FIG. 8 is a flowchart illustrating an example of processing performed by a control device in the image forming apparatus.

FIG. 9 is a diagram illustrating an example of the operation screen displayed on the display device.

DESCRIPTION OF EMBODIMENTS

Hereinafter, an image forming apparatus according to an embodiment of the present invention will be described with reference to the drawings. FIG. 1 is a perspective view illustrating the exterior of the image forming apparatus according to the embodiment of the present invention. FIG. 2 is a functional block diagram schematically illustrating main internal configurations of the image forming apparatus. An image forming apparatus 1 according to a first embodiment is a multi-function machine that is equipped with a plurality of functions such as a copy function, a printer function, a scanner function, and a facsimile function, for example, and is configured to include an original document feeding device 6, an original document reading device 5, an image forming device 12, a fixing device 13, a paper feeding device 14, a storage device 8, a human sensor 21, an operation device 47, a facsimile communication device 71, a network interface device 91, a microphone 22, and a speaker 23.

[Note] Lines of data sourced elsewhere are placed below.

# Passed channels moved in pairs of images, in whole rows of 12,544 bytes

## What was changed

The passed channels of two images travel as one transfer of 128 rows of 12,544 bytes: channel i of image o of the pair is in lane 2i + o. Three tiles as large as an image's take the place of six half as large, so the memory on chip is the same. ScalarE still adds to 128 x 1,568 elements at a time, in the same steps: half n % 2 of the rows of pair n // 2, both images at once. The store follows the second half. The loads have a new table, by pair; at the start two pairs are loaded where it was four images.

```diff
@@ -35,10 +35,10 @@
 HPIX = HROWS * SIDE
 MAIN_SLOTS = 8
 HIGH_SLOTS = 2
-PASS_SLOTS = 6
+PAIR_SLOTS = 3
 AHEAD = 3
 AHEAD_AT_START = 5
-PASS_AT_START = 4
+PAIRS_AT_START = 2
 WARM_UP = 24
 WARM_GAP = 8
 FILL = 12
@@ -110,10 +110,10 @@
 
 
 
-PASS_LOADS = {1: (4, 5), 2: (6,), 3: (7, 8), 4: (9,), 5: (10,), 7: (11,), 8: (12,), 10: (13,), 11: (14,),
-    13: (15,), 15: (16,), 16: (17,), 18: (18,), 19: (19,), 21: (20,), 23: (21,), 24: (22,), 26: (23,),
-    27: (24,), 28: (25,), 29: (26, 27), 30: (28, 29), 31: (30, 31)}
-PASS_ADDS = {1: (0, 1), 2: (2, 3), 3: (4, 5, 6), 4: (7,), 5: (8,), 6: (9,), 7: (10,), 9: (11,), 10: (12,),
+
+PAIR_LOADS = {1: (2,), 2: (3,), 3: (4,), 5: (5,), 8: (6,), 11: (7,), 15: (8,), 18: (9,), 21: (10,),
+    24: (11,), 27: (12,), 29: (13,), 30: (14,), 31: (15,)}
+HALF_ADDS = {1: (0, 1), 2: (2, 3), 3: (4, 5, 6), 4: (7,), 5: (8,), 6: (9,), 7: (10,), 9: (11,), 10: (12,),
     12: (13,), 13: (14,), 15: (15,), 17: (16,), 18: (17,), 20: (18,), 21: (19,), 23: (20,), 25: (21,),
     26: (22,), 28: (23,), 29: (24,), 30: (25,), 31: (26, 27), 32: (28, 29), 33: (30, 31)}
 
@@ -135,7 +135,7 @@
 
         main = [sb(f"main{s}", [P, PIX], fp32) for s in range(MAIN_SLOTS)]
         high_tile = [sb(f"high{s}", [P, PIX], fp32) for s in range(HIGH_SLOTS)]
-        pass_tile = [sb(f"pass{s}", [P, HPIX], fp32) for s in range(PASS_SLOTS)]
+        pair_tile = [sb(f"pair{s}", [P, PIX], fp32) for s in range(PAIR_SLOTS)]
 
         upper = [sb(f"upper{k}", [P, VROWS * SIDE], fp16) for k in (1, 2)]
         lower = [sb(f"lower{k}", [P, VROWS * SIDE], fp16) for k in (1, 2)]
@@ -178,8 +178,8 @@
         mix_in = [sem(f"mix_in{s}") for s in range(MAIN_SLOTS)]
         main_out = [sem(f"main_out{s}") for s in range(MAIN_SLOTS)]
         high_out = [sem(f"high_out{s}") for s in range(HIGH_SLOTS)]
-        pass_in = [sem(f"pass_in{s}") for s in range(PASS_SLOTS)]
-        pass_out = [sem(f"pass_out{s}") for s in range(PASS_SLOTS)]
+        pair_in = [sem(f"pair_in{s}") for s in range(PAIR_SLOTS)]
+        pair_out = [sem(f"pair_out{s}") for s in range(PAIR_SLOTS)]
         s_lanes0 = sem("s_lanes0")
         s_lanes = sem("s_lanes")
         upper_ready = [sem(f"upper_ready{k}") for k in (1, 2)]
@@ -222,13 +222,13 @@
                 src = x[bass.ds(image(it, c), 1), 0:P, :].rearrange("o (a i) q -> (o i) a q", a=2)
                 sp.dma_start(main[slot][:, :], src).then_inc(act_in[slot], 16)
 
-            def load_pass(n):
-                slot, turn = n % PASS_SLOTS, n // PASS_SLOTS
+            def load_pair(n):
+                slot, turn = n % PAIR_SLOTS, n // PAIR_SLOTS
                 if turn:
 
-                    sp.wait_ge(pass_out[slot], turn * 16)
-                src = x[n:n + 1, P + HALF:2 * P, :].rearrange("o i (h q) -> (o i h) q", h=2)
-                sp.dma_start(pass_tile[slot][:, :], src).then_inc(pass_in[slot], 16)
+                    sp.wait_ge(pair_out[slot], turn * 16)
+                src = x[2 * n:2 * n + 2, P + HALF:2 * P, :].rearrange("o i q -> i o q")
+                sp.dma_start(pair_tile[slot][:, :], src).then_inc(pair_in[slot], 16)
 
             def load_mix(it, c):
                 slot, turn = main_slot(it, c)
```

An original document feeding device 6 is configured on an upper surface of the original document reading device 5 such that the original document feeding device 6 can be opened and closed with a hinge, which is not illustrated, and the original document feeding device 6 functions as an original document pressing cover in a case where an original document placed on a platen glass, which is not illustrated, is read. Also, the original document feeding device 6 is called an auto document feeder (ADF) or a document processor (DP), includes an original document placement tray 61, and supplies an original document placed on the original document placement tray 61 one by one to the original document reading device 5.

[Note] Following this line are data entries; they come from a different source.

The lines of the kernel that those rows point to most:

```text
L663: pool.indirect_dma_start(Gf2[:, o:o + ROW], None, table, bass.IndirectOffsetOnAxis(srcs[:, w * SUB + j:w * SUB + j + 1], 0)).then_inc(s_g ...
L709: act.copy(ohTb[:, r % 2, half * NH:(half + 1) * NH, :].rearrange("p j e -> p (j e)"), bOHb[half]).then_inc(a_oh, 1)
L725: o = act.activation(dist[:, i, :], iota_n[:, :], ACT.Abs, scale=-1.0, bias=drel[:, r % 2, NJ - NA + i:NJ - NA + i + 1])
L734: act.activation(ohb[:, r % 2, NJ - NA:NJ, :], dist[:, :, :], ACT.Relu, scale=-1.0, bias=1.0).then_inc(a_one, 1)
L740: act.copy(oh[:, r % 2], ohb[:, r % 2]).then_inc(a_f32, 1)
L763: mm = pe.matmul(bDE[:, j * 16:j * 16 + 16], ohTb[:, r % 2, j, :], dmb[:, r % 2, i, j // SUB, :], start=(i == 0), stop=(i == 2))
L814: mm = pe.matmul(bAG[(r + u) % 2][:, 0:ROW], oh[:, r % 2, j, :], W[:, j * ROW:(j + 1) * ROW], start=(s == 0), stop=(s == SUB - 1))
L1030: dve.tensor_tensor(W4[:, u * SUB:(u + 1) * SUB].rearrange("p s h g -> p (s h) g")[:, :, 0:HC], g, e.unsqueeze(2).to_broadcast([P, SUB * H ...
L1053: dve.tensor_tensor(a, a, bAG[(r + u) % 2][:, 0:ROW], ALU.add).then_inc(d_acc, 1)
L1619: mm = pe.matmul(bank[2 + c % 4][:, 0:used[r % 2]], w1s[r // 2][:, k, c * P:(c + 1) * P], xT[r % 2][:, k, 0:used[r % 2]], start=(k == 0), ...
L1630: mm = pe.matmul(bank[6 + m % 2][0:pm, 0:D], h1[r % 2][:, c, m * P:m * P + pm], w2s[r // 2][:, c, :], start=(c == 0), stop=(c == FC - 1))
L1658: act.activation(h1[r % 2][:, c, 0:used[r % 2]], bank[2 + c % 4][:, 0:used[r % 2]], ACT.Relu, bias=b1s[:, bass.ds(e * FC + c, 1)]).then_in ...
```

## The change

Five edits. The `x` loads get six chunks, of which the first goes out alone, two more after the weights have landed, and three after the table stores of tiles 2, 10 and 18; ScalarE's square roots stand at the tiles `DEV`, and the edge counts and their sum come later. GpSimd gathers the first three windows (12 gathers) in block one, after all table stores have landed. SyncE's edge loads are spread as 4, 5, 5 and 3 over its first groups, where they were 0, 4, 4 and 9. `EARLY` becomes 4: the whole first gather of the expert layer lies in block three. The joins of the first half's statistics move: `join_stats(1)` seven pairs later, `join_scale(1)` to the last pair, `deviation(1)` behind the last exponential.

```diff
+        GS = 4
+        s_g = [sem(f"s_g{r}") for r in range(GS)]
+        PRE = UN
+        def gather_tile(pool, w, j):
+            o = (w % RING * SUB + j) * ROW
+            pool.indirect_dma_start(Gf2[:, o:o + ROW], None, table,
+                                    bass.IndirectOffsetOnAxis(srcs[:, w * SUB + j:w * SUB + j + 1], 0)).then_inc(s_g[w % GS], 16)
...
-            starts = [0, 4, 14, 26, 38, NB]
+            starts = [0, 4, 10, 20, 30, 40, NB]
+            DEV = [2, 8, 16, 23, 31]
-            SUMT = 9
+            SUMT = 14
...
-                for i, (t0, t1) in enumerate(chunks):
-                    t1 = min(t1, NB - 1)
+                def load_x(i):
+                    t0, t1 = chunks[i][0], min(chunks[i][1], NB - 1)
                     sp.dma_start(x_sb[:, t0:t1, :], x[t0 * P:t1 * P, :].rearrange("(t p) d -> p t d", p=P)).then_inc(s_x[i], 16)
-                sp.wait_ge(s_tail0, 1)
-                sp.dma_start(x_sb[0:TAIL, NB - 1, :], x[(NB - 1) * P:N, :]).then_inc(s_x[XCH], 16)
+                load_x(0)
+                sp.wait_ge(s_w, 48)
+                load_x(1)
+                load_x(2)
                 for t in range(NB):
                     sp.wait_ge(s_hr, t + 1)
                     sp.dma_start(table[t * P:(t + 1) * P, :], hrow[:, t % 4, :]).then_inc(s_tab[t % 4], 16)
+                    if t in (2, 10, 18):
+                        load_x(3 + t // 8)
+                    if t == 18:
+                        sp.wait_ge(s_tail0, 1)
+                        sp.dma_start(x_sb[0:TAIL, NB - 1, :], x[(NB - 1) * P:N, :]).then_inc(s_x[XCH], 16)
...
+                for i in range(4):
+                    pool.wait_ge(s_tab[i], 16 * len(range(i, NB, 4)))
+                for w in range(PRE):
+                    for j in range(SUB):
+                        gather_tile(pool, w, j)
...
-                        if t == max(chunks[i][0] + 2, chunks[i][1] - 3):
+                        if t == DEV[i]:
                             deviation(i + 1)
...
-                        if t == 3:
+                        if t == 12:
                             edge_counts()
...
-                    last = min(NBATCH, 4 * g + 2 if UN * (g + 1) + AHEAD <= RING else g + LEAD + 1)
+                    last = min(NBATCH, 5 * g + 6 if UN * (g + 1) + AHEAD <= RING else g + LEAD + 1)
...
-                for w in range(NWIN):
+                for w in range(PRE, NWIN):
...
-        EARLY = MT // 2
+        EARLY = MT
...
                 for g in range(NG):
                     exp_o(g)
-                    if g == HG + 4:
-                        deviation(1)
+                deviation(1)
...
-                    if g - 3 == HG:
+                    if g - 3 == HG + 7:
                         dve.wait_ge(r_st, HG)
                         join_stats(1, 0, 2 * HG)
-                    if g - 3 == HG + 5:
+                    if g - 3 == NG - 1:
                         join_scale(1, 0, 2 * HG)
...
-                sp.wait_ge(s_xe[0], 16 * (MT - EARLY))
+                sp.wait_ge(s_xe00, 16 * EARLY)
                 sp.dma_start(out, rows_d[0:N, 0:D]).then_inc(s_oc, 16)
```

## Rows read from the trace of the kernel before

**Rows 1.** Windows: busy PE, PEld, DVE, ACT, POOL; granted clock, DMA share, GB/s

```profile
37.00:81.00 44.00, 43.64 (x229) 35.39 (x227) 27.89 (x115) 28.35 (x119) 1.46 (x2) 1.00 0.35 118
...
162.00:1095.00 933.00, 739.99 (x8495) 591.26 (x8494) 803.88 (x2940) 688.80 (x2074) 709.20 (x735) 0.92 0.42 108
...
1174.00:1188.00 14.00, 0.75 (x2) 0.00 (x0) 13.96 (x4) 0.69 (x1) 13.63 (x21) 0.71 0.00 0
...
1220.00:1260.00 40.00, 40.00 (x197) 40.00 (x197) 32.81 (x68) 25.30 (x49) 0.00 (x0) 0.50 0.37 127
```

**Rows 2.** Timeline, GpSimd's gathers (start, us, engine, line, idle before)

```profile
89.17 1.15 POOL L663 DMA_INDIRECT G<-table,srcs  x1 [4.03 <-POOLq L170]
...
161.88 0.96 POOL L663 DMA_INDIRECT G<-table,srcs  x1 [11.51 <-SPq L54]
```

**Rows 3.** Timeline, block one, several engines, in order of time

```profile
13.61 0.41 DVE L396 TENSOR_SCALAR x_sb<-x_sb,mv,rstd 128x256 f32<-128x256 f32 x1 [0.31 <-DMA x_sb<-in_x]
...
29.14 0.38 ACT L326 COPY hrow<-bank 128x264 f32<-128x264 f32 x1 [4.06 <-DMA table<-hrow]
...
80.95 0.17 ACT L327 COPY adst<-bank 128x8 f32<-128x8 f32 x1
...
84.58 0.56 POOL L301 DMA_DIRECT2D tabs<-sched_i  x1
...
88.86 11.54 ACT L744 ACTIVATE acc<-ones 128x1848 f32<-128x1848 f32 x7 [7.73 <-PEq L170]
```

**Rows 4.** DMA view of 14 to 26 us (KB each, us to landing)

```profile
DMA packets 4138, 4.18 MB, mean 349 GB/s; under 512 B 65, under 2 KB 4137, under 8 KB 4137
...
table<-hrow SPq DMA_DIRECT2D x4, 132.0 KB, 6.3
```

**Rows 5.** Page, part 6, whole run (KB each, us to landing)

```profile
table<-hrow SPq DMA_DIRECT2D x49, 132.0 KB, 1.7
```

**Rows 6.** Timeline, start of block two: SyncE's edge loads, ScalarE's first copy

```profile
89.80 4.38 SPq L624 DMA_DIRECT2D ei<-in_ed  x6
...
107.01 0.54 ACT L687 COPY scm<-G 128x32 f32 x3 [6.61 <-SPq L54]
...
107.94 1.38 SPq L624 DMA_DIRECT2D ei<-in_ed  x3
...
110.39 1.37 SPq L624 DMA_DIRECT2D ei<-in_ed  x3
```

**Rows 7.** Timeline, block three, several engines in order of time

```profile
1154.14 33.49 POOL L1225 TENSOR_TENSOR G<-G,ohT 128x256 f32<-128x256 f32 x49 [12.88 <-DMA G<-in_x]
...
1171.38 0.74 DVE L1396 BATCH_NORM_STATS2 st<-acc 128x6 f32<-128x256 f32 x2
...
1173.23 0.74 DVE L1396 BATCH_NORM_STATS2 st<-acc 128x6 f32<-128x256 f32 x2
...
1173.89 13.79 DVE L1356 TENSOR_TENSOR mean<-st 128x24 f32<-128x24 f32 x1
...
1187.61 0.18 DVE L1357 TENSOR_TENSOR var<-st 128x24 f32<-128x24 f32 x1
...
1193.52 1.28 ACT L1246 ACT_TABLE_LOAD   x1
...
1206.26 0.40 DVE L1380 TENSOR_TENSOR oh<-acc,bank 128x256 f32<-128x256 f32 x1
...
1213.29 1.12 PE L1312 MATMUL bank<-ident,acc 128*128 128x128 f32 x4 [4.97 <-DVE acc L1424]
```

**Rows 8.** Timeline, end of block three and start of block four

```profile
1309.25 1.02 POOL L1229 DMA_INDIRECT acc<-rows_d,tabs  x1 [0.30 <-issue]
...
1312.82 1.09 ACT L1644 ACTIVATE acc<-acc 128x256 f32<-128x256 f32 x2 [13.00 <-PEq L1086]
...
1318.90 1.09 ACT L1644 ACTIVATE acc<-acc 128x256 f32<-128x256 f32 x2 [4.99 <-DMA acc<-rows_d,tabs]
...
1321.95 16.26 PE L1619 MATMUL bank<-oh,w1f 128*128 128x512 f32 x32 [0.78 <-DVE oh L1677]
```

A case where the image forming apparatus 1 performs an original document reading operation will be described. The original document reading device 5 optically reads an image in the original document supplied to the original document reading device 5 by the original document feeding device 6 or the original document placed on the platen glass and generates image data. The image data generated by the original document reading device 5 is saved in an image memory or the like, which is not illustrated.

A case where the image forming apparatus 1 performs an image forming operation will be described. The image forming device 12 forms a toner image on a recording paper as a recording medium supplied from the paper feeding device 14 on the basis of the image data generated by the original document reading operation or image data received from a computer as an external device (a personal computer, for example) connected via a network.

The fixing device 13 is adapted to heat and pressurize the recording paper with a toner image formed thereon by the image forming device 12 and fix the toner image on the recording paper, and the recording paper on which the fixation processing has been performed is discharged to a discharge tray 151. The paper feeding device 14 includes a plurality of paper supply cassettes 141.

The storage device 8 is a large-capacity storage device such as a hard disk drive (HDD) or a solid state drive (SSD) and stores various control programs and the like.

The human sensor 21 detects a person approaching the image forming apparatus 1. As the human sensor 21, a sensor that detects infrared rays emitted from a human body, for example, is used.

The operation device 47 receives instructions such as an image forming operation executing instruction from an operator in regard to various operations and processing that can be performed by the image forming apparatus 1. The operation device 47 includes a display device 473 that displays an operation guide and the like for the operator. Also, the operation device 47 receives inputs of instructions from a user on the basis of operations (touch operations) performed by the user on an operation screen displayed on the display device 473 via a touch panel included in the display device 473 and operations performed by the user on physical keys.

The display device 473 is configured of a liquid crystal display (LCD) or the like. The display device 473 includes a touch panel. Once the operator performs an operation of touching a button or a key displayed on the screen, an instruction corresponding to the position where the touch operation has been performed is received by the touch panel.

The facsimile communication device 71 includes encoding/decoding and modulation/demodulation devices and a network control unit (NCU), which are not illustrated, and performs facsimile transmission/reception by using a public telephone network or the like.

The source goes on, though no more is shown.